WHAT IS NEEDED:
Send back the entries exactly as they were given.

TASK MATERIAL:
----------------
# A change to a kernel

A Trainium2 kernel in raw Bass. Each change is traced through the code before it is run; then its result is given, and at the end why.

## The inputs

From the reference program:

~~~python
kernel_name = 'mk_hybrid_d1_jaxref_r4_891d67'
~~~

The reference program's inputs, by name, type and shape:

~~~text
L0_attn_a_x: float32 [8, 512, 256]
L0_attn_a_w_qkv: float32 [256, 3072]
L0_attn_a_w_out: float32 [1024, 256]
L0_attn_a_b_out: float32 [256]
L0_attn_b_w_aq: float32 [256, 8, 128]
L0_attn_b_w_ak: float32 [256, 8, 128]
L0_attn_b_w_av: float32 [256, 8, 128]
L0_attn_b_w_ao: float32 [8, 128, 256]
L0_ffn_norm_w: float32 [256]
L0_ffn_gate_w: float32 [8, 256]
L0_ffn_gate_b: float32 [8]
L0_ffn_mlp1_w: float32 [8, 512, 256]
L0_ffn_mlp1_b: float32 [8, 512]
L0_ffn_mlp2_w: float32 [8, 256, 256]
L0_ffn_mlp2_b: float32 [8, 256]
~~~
----------------
ANSWER TO THIS EXERCISE:
# A change to a kernel

A Trainium2 kernel in raw Bass. Each change is traced through the code before it is run; then its result is given, and at the end why.

## The inputs

From the reference program:

~~~python
kernel_name = 'mk_hybrid_d1_jaxref_r4_891d67'
~~~

The reference program's inputs, by name, type and shape:

~~~text
L0_attn_a_x: float32 [8, 512, 256]
L0_attn_a_w_qkv: float32 [256, 3072]
L0_attn_a_w_out: float32 [1024, 256]
L0_attn_a_b_out: float32 [256]
L0_attn_b_w_aq: float32 [256, 8, 128]
L0_attn_b_w_ak: float32 [256, 8, 128]
L0_attn_b_w_av: float32 [256, 8, 128]
L0_attn_b_w_ao: float32 [8, 128, 256]
L0_ffn_norm_w: float32 [256]
L0_ffn_gate_w: float32 [8, 256]
L0_ffn_gate_b: float32 [8]
L0_ffn_mlp1_w: float32 [8, 512, 256]
L0_ffn_mlp1_b: float32 [8, 512]
L0_ffn_mlp2_w: float32 [8, 256, 256]
L0_ffn_mlp2_b: float32 [8, 256]
~~~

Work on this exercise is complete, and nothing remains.